Clues to the Formation of Our Solar System from a Nearby Star-Forming Region

Astronomers are learning more about the conditions under which our solar system was formed thanks to an active star formation zone in the constellation Ophiuchus. A new analysis of the Ophiuchus star-forming complex, in particular, reveals how our solar system may have grown enriched in radioactive elements with short half-lives.

Scientists analyzing particular mineral inclusions in meteorites concluded that they were pure remnants of the infant solar system and contained the decay products of short-lived radionuclides, and evidence of this enrichment process has been around since the 1970s.

A nearby exploding star (a supernova) or the strong stellar winds from a type of large star known as a Wolf-Rayet star could have blasted these radioactive elements onto the young solar system.

The researchers used multi-wavelength observations of the Ophiuchus star-forming region, including spectacular new infrared data, to reveal interactions between star-forming gas clouds and radionuclides produced in a nearby cluster of young stars, according to a new study published in Nature Astronomy on August 16.

Supernovas in the star cluster are the most likely source of short-lived radionuclides in the star-forming clouds, according to their research.

“Our solar system was most likely formed in a giant molecular cloud together with a young stellar cluster, and one or more supernova events from some massive stars in this cluster contaminated the gas which turned into the sun and its planetary system,” said coauthor Douglas N. C. Lin, professor emeritus of astronomy and astrophysics at UC Santa Cruz.
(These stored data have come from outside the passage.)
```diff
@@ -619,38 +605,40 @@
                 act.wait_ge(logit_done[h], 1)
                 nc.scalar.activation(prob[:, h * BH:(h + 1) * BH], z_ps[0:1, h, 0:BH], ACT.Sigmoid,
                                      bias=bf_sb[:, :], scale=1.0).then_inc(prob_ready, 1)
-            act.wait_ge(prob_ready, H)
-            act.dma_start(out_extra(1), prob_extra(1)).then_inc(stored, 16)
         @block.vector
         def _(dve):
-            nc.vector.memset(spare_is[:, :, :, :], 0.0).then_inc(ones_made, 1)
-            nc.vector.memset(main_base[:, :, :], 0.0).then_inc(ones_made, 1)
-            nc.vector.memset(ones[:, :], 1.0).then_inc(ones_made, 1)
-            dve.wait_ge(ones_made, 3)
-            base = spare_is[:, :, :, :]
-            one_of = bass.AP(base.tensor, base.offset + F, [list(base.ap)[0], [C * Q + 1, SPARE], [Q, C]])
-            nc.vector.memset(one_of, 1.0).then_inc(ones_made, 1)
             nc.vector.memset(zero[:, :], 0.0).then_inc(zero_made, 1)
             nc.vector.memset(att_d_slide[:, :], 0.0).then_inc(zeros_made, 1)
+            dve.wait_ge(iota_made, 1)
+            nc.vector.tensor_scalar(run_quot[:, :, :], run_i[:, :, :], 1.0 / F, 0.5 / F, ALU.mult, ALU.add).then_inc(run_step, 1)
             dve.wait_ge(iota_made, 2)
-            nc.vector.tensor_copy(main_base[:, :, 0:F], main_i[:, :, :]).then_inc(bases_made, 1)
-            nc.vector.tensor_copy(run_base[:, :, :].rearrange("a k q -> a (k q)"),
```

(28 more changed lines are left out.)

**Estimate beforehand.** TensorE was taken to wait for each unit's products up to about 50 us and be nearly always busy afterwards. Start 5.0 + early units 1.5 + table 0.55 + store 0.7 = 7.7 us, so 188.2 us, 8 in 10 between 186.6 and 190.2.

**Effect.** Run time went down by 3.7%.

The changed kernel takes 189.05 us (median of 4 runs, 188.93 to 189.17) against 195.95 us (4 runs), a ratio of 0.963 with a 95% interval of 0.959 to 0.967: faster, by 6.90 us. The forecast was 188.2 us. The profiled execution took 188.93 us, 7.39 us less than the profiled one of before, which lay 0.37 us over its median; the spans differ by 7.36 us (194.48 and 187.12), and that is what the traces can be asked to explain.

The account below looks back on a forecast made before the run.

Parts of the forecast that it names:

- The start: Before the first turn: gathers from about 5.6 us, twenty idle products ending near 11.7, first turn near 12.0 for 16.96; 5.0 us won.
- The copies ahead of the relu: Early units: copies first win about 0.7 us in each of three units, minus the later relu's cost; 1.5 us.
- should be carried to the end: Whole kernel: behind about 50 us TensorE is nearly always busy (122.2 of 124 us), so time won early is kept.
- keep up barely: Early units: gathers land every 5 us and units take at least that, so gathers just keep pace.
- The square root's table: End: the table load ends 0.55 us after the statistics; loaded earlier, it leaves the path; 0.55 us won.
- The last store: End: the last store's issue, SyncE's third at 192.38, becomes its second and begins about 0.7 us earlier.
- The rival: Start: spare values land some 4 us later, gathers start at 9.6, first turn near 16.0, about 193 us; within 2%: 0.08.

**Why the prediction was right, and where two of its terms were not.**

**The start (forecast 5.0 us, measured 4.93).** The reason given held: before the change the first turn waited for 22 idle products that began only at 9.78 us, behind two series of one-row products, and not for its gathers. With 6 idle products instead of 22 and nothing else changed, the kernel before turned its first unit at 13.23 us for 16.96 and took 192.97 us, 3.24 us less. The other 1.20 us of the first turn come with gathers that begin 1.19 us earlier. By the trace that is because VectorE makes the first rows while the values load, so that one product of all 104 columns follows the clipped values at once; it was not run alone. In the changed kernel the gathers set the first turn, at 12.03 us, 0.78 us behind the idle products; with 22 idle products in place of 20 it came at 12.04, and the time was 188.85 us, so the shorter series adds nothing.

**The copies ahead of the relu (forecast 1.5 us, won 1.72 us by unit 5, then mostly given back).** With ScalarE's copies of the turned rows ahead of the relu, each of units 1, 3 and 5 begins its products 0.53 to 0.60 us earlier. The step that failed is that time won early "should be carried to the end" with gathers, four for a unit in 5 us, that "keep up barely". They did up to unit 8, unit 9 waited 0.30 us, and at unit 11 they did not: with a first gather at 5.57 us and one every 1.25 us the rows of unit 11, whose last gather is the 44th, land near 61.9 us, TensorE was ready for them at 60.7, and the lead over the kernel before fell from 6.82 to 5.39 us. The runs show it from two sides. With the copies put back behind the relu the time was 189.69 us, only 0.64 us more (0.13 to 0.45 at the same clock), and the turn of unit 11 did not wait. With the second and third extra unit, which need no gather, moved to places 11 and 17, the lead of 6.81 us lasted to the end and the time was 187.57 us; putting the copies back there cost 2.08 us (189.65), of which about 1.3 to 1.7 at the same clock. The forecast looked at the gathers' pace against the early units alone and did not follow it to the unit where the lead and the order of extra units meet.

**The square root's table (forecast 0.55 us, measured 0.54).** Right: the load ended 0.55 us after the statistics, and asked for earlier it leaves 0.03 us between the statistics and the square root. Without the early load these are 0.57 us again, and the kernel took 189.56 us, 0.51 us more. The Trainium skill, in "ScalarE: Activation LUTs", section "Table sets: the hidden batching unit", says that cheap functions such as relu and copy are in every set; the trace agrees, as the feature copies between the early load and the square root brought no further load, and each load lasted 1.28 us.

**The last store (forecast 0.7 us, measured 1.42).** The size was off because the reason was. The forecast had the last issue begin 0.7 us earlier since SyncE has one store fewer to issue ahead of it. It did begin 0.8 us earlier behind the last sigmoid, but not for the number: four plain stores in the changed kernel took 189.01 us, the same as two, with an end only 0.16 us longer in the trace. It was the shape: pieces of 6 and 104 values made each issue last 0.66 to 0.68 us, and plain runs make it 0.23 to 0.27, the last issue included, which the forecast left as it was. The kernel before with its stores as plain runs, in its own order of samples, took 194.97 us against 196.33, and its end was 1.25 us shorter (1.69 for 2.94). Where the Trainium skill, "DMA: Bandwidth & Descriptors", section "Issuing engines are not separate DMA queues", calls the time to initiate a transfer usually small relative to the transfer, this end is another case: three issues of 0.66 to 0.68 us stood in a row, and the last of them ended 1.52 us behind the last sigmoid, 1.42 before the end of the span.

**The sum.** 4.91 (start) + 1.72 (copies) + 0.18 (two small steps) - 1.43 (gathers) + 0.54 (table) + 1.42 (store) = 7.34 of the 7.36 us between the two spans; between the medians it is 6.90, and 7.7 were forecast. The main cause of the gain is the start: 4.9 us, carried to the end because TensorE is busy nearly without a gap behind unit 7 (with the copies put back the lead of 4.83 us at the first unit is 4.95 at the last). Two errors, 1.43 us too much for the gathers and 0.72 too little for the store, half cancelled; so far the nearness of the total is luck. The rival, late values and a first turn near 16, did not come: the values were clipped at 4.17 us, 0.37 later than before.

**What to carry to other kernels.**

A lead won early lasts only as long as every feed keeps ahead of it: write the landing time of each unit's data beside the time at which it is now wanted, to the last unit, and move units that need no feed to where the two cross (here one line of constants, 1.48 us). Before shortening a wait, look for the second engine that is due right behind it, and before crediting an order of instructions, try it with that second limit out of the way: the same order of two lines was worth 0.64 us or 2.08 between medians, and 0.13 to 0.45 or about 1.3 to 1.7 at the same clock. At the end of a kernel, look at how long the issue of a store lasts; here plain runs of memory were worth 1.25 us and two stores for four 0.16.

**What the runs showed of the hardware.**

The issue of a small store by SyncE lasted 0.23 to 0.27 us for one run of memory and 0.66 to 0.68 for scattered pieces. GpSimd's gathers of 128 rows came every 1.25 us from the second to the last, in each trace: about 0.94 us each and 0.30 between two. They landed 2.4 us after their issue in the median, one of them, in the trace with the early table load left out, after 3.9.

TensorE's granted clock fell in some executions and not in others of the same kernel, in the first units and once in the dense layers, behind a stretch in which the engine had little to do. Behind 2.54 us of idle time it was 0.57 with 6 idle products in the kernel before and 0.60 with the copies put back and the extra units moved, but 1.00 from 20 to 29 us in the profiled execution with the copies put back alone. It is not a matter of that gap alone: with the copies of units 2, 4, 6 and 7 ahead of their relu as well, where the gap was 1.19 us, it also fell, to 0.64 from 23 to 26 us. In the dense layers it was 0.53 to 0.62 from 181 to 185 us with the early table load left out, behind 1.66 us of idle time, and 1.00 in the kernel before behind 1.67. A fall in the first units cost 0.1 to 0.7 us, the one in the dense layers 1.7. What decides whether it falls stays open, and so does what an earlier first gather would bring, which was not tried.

“Although this scenario has been suggested in the past, the strength of this paper is to use multi-wavelength observations and a sophisticated statistical analysis to deduce a quantitative measurement of the model’s likelihood.”

Data from space-based gamma-ray telescopes enable the identification of gamma rays released by the short-lived radioactive aluminum-26, according to first author John Forbes of the Flatiron Institute’s Center for Computational Astrophysics.

Our solar system was most likely formed in a giant molecular cloud together with a young stellar cluster, and one or more supernova events from some massive stars in this cluster contaminated the gas which turned into the sun and its planetary system. Although this scenario has been suggested in the past, the strength of this paper is to use multi-wavelength observations and sophisticated statistical analysis to deduce a quantitative measurement of the model’s likelihood.

Douglas N. C. Lin

“These are challenging observations. We can only convincingly detect it in two star-forming regions, and the best data are from the Ophiuchus complex,” he said.

Many dense protostellar cores in various phases of star formation and protoplanetary disk growth may be found in the Ophiuchus cloud complex, which represents the earliest stages in the formation of a planetary system.

The researchers were able to visualize a flow of aluminum-26 from a nearby star cluster toward the Ophiuchus star-forming area by merging imaging data at wavelengths spanning from millimeters to gamma rays.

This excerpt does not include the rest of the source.